Abstract
The internet has democratized information at an unseen scale, distributing knowledge and power to any curious individual across the world. This attribute is fundamental to my respect for software engineering, and its potential violation is my motivation for exploring the problem of data privacy. The modern web churns out user data, and whether this serves to create better products and services, or to invasively track and extort customers, depends entirely on what, how, and by whom the data is collected. So, while my engineering education teaches me to build efficient technical systems given constraints, sociotechnical analysis provides me the tools to ask whether those frameworks are ethical and effective. My technical project is a personalized feature recommendation system built during my internship at Amazon Web Services, using large-scale simple browsing data to help users navigate a complex platform easier and faster. My STS research examines why consent-based privacy regulation fails to give users meaningful control over data collection.
My technical project produced a personalized feature recommendation system for the AWS Console. AWS offers over 200 cloud services, each with hundreds of features, and most users move through them using workflows that are slower or less effective than they need to be, not because better options do not exist, but because they do not know those options are there. My system addresses this by combining a graph knowledge base that captures navigation patterns from anonymized browsing logs, a vector knowledge base that encodes feature documentation for semantic search, and a large language model that synthesizes both with a user’s current session to generate ranked recommendations. On held-out session data, the system achieved a success rate above 80 percent, meaning at least one of five recommended features matched a feature the user actually navigated to next.
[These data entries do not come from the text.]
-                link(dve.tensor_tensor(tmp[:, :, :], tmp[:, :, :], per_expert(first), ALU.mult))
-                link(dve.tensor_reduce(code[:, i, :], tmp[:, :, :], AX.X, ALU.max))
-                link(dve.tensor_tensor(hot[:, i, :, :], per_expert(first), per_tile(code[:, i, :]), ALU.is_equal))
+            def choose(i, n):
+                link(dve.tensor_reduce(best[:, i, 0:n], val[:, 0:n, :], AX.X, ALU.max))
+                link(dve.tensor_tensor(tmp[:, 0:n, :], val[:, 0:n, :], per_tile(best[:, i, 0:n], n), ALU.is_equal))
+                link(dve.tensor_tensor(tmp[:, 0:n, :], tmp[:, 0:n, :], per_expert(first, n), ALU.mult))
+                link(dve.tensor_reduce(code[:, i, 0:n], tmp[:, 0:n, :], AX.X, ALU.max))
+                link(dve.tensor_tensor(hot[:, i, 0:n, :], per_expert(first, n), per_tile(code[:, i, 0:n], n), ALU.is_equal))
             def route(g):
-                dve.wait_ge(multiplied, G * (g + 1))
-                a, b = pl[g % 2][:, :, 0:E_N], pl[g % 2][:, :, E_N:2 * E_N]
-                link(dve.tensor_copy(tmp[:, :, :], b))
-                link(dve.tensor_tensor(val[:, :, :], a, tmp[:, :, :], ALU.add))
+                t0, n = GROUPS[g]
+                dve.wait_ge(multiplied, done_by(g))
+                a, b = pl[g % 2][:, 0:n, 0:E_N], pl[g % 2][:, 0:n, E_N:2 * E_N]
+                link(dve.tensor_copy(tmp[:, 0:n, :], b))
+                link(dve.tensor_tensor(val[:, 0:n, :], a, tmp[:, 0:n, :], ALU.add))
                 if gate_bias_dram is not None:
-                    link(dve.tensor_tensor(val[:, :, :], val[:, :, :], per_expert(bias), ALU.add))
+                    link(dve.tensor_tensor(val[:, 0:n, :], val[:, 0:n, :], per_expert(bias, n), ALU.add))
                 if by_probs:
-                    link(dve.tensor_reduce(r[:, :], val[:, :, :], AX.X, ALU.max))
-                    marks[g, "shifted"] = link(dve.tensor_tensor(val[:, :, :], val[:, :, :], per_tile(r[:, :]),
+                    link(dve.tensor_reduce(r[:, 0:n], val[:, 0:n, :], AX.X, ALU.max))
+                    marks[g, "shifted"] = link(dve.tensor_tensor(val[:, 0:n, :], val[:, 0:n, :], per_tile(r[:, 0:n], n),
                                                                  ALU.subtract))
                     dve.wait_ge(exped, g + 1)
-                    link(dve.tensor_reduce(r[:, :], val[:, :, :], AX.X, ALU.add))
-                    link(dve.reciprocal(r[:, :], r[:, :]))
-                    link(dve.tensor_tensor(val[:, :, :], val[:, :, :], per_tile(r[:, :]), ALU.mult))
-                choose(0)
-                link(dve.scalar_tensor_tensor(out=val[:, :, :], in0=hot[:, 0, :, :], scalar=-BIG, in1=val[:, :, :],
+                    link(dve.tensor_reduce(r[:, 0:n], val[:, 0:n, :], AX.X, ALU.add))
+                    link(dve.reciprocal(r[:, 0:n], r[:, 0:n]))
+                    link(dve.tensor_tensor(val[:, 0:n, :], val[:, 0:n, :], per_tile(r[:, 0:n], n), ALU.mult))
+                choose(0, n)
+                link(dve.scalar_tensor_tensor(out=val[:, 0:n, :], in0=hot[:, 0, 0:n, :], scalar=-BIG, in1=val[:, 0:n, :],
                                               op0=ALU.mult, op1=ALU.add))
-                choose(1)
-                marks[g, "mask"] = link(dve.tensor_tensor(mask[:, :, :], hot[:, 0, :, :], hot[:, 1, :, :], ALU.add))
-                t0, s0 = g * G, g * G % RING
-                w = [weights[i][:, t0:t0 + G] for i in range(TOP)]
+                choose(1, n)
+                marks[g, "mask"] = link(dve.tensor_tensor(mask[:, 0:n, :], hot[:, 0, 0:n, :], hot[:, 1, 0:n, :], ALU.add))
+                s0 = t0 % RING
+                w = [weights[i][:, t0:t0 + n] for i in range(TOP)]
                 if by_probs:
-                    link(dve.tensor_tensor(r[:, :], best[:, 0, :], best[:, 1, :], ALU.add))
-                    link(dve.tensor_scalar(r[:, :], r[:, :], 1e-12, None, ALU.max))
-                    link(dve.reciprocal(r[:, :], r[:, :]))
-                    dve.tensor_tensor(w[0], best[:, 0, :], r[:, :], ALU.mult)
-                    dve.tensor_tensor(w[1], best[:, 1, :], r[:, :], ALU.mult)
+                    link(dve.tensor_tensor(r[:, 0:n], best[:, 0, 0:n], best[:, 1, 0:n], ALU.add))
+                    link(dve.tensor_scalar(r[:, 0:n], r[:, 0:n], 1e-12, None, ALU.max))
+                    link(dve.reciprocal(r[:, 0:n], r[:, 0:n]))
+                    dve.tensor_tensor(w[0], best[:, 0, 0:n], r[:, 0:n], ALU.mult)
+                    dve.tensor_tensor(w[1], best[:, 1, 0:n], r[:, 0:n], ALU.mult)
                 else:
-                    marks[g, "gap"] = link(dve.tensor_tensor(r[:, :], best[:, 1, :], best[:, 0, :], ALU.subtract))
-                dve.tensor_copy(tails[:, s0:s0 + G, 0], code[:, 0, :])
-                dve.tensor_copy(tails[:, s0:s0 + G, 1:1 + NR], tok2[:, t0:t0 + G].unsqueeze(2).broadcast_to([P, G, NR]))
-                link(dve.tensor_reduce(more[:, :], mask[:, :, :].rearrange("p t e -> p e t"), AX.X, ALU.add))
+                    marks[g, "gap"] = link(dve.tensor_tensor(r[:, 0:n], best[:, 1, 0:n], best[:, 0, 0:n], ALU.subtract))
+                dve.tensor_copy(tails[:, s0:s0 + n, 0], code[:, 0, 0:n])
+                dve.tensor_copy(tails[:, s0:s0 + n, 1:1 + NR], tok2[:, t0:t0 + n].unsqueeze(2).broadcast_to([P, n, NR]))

My STS research asked whether the legal tools designed to give users control over their privacy actually work. Cookie banners, opt-out checkboxes, and consent dialogs are the mechanisms regulators in the United States and Europe have put in place to govern behavioral data collection. My research concluded that these mechanisms do not meaningfully protect users. They are structurally incapable of communicating what users would need to know to make an informed decision: the extent of data being collected, all potential future consumers, and the purpose for each collection. The technical reality of modern data flows is too complex to compress into a banner with an accept button, or to be regularly read and understood by users. Furthermore, putting the onus of consent collection on the companies whose revenue depends on maximizing data collection leads to conflicting interests and repeated undesirable outcomes. The result is a system designed to produce the appearance of privacy without the substance of it. Meaningful privacy protection, my research argues, requires moving away from consent entirely, toward regulation that evaluates data flows against the norms of the situations in which they occur.
While my projects contrast each other in perspective on the same issue, one as the engineer benefitting from data collection, and the other a critic of current data privacy methodology’s sociotechnical impact, they work to deepen my understanding of how non-technical thinking and moral analysis play into ethical professional engineering work. My technical system respects users’ contextual privacy, using non-invasive and minimal browsing data with the intention to assist users. But the line between a tool that serves users and one that surveils them is not drawn using the tool itself. It is drawn over and over by engineers’ design choices and by the regulatory systems that create and constrain these decisions. A steamroller driven by a gardener will never plant flowers, the tool’s functionality is imbued in its form. My STS research analyzed the effectiveness and ethicality of regulatory systems based on the technological structures they led to and the non-technical impacts of them, while I directly engaged with real-world responsible data use in my technical work.